In his *Treatise on Algebra, *Khayyam set out to deal systematically with solving fourteen types of cubic equations using constructions and justification based on intersecting conic sections (Rashid and Vahabzadeh). The demonstration in this article illustrates his approach in one case of the cubic, the one we wrote as equation (0.16), \(x^3 + ax^2 + bx = c,\) with \(a, b, c > 0,\) in our list in the section, Omar Khayyam and Cubic Equations. Demonstrations of Khayyam’s solution methods for the cubic in equation (0.8), \(x^3 + ax = b,\) where \(a, b > 0,\) are available at GeoGebraTube via the following links:

http://tube.geogebra.org/material/show/id/3809

http://tube.geogebra.org/material/show/id/39531

http://tube.geogebra.org/material/show/id/110220

http://tube.geogebra.org/material/show/id/6371

Like the applets here, these all provide examples of how technology can facilitate student engagement with substantial questions about the history of mathematics.

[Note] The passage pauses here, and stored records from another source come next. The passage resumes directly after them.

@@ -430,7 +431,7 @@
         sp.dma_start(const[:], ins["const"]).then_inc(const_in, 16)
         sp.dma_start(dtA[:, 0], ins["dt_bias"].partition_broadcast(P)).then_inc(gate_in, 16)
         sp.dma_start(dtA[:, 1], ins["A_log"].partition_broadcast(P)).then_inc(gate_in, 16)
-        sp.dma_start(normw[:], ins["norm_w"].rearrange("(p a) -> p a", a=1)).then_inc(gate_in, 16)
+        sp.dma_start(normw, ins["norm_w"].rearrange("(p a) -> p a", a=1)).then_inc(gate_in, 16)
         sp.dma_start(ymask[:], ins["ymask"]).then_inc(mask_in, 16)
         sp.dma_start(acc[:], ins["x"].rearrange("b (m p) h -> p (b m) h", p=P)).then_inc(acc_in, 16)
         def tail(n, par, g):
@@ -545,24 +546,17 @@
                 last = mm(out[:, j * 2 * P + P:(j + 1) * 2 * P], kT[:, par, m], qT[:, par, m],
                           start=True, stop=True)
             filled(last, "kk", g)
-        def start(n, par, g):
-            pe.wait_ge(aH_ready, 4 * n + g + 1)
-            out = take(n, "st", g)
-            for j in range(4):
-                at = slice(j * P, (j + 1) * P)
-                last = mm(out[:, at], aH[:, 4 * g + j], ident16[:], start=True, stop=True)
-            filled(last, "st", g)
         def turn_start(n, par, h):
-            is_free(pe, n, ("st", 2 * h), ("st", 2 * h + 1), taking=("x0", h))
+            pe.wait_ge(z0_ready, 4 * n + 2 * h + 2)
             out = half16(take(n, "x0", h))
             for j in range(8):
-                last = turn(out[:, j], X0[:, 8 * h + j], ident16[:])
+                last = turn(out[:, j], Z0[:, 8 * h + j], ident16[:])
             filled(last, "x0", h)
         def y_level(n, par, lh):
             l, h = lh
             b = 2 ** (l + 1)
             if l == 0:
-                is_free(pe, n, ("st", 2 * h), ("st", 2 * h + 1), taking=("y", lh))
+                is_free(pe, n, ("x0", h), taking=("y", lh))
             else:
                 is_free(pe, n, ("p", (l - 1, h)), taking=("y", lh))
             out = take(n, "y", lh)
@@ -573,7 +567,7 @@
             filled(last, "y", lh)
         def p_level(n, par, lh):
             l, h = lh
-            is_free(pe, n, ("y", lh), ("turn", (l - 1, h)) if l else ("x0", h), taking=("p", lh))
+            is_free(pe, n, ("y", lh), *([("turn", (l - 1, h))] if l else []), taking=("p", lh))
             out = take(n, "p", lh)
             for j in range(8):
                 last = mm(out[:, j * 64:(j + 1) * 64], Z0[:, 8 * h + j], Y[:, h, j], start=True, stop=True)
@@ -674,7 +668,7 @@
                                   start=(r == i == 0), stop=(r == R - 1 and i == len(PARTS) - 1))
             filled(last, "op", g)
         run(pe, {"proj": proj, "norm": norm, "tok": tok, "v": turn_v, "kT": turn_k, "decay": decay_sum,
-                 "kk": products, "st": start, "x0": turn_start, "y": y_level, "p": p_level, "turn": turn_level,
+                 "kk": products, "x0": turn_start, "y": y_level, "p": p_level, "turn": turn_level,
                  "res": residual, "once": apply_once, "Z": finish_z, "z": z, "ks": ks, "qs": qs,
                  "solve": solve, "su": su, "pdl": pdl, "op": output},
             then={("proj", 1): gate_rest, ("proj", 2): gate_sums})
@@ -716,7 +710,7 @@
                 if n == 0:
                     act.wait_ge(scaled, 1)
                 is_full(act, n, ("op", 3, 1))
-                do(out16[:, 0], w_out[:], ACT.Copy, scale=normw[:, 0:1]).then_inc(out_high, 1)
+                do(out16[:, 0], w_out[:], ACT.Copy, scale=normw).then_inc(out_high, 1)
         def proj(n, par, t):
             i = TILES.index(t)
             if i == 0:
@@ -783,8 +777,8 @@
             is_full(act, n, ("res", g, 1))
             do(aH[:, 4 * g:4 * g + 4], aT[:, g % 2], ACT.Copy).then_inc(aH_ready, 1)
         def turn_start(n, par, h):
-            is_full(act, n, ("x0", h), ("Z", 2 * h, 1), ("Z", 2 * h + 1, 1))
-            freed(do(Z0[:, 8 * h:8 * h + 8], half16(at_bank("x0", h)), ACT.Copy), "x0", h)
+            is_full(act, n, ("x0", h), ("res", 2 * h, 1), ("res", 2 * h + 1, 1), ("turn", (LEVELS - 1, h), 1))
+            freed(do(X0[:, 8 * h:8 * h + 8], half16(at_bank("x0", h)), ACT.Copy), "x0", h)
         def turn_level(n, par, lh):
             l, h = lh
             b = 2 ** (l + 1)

The use of GeoGebra software reduces the difficulty of interpreting Khayyam's static diagram, and of dissecting the dependencies inherent in the construction to see how the technique can apply to every cubic of this form. Reflecting Khayyam's construction and superimposing a Cartesian graph of the cubic also provides a useful connection between his unfamiliar approach to solving a cubic and the more familiar process of locating a root on a graph. Tools like these GeoGebra applets frame historical results in a language accessible to students so they can first understand the result – but this is not the end of the story. The twenty-first century software provides scaffolding for deeper exploration of historiographical questions.

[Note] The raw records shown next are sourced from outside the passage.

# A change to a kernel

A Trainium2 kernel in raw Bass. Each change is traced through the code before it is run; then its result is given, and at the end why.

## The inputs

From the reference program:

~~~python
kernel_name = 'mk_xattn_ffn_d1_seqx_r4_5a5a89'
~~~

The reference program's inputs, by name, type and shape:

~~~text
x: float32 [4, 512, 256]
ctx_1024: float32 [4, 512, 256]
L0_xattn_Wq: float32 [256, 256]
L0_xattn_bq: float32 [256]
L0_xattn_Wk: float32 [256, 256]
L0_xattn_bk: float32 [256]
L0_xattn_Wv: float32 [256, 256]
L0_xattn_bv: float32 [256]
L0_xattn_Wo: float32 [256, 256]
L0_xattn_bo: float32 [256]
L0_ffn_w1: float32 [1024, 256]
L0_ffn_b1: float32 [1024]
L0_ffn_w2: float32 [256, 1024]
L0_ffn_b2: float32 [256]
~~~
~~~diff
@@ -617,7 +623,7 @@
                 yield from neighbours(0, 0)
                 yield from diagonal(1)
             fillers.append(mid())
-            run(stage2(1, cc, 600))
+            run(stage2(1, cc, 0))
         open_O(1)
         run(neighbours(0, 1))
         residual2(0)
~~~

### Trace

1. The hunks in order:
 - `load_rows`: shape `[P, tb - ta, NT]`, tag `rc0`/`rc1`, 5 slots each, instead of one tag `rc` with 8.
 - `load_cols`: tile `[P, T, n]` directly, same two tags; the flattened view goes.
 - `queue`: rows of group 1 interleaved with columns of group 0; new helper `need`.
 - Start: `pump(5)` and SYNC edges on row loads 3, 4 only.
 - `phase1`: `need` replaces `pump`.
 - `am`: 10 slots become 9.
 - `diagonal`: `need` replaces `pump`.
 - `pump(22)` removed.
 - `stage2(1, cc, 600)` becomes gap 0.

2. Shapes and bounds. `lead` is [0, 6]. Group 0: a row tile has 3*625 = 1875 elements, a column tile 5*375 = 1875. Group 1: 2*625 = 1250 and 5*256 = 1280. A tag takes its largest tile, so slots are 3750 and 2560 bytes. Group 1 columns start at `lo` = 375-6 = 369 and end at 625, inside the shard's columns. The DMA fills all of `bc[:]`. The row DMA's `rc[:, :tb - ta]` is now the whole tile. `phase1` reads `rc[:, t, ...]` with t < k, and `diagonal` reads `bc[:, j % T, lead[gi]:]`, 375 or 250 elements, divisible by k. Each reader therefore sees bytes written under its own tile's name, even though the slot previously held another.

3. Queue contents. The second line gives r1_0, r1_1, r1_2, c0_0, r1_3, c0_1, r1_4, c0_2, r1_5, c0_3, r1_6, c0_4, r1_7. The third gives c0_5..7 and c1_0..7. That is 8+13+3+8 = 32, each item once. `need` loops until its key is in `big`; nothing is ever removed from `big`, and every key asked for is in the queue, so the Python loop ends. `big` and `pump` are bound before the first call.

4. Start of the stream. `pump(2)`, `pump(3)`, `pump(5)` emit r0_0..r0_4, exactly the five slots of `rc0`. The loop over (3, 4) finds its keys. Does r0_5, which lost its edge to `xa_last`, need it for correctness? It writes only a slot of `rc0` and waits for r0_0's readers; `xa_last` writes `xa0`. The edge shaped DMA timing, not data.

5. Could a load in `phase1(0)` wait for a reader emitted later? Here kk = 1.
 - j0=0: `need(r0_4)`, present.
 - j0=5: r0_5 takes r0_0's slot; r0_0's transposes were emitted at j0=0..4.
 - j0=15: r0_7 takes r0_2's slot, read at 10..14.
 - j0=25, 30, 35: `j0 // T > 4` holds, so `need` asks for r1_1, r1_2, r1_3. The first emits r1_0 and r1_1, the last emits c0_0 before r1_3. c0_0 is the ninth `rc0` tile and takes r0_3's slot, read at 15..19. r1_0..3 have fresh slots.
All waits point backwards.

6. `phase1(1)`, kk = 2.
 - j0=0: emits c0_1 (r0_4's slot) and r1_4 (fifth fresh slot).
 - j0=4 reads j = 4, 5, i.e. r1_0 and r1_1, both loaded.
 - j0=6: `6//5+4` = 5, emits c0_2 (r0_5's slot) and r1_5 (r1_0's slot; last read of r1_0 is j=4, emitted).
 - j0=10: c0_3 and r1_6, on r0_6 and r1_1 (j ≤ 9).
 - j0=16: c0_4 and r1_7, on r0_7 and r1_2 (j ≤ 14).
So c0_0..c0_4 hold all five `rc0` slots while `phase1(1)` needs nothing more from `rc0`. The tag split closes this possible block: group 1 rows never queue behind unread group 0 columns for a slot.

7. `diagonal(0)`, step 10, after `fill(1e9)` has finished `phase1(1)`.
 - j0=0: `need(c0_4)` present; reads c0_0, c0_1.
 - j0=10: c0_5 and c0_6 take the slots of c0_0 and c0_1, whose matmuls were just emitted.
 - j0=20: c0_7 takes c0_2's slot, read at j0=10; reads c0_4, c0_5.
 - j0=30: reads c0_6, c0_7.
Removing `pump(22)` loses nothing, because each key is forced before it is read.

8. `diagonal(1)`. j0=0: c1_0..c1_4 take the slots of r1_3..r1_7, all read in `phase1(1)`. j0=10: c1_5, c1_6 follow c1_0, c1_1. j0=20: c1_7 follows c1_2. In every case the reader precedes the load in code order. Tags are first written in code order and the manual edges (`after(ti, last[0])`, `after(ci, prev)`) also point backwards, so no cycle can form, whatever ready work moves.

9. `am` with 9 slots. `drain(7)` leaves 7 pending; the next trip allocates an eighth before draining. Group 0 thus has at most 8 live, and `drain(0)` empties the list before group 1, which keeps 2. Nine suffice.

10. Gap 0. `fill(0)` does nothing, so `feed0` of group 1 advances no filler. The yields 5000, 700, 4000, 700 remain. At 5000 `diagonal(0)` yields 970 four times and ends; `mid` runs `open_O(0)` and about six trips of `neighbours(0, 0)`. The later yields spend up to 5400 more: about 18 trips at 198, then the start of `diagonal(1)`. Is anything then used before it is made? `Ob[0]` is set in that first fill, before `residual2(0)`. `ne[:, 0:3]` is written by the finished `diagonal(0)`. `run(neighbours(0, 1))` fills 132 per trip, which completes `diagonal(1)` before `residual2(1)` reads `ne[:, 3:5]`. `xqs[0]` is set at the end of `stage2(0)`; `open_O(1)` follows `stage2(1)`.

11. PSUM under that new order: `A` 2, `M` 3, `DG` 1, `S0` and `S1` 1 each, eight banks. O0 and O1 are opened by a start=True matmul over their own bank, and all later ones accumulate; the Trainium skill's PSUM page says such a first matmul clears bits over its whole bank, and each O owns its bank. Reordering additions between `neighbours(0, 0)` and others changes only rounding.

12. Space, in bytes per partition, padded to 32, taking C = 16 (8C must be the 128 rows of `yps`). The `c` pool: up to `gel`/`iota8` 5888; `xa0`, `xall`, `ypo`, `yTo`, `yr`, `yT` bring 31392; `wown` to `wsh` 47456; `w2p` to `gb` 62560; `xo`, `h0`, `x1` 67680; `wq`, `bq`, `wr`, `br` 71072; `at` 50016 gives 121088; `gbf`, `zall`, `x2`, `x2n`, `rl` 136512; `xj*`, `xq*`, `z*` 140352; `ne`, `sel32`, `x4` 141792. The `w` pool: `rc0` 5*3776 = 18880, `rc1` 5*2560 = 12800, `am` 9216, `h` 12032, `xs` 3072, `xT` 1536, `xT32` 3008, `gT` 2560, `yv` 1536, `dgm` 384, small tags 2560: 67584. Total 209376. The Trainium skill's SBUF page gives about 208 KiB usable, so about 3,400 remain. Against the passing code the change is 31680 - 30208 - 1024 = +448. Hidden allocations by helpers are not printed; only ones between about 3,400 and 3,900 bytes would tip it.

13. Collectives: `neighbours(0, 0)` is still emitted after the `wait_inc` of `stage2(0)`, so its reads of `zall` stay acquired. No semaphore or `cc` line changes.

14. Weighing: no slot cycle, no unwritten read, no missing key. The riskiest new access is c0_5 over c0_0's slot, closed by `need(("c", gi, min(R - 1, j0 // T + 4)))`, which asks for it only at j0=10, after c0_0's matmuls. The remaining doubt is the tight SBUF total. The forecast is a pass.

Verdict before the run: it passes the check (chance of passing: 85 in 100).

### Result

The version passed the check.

In a mathematical context where powers of \(x\) literally corresponded to geometrical dimensions, solving cubic equations represented the height of mathematical achievement. But what did Khayyam achieve? Given the above observation, is it accurate to say that Khayyam did in fact, solve the complete cubic problem? Or did Cardano do something unimagined by Khayyam? In what ways are or are not these techniques addressing similar questions? Questions like these invite students to delve into issues of mathematical and historical context. What does it mean to attain a mathematical result? Investigating solutions to cubic equations that do not persist as the first general solution gives rise to explorations of innovation and novelty. These GeoGebra representations may provide students with an understanding of Khayyam's marvelous construction that is adequate to engage these and other questions, facilitating fruitful discussion in an history of mathematics classroom.